- _Task instructions_
Using the material that follows, say how many lines contain the string "POOL". Answer with a number only.

- _Given entries_
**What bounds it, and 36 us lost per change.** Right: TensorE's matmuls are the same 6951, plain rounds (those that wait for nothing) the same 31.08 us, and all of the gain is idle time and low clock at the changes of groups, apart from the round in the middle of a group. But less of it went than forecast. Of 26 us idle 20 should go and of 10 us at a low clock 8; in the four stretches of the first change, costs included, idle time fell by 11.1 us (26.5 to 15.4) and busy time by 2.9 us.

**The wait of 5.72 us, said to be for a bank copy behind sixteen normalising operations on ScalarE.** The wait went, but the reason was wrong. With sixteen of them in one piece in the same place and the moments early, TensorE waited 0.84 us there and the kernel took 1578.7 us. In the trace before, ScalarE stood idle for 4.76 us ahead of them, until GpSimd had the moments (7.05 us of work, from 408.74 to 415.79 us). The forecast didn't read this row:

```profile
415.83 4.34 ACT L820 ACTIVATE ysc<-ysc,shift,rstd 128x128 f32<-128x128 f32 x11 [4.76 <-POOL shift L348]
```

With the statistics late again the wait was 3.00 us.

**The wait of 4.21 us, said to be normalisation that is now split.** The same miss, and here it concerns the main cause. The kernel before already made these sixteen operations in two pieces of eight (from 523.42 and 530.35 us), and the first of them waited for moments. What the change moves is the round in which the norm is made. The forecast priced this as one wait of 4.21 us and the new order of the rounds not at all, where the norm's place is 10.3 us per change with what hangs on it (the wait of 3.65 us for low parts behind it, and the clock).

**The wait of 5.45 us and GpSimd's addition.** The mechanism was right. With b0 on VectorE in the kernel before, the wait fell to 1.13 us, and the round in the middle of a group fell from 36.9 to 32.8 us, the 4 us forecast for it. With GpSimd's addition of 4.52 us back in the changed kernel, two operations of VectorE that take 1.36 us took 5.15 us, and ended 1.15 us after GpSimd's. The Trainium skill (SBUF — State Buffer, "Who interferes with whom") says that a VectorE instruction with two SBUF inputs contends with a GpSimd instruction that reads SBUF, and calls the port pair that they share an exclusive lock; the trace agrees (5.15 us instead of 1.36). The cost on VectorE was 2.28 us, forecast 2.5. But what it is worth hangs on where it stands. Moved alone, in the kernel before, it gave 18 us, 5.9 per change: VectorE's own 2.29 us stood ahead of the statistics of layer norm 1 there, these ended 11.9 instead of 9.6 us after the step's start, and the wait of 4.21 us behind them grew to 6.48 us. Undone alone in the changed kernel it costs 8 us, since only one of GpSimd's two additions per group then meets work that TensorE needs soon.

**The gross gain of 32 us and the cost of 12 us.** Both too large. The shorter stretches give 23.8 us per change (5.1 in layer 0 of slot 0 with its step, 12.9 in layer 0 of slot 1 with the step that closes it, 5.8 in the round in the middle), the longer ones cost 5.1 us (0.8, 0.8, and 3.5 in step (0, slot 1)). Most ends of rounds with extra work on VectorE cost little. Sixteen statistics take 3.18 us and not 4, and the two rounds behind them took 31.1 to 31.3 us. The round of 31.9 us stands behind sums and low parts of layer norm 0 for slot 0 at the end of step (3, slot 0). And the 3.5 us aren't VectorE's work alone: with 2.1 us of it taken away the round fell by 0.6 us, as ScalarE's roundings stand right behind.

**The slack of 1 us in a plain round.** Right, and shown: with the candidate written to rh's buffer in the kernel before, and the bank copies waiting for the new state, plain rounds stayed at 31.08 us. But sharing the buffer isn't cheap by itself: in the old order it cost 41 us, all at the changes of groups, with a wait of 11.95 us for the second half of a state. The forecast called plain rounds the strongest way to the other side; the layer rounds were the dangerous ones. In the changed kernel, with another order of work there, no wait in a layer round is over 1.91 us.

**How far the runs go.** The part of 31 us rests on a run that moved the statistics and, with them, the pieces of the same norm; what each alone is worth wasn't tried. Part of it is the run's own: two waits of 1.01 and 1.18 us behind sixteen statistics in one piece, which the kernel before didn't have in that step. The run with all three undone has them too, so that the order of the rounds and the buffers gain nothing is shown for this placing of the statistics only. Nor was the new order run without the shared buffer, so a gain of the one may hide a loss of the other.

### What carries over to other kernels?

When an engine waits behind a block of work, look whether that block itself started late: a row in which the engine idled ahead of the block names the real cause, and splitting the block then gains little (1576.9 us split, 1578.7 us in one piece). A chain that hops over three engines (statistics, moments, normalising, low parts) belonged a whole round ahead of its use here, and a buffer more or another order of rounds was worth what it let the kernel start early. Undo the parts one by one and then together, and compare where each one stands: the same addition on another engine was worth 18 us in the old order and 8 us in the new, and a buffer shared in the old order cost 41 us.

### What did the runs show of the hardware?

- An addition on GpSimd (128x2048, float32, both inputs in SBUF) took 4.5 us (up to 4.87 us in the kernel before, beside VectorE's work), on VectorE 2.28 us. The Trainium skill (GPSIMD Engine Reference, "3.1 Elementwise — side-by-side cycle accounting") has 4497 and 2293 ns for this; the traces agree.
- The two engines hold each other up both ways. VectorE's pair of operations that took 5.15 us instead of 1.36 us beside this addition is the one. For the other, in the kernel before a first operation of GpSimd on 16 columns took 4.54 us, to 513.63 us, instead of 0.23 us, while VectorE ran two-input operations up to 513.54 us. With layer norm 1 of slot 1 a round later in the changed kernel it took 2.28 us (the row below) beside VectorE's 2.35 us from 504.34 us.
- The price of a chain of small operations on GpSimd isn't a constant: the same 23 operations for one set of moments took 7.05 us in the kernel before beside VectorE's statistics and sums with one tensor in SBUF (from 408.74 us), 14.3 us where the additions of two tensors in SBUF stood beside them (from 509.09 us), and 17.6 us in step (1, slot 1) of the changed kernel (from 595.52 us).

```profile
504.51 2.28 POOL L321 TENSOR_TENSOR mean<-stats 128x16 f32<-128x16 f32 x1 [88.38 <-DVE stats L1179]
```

- _Output for this task_
2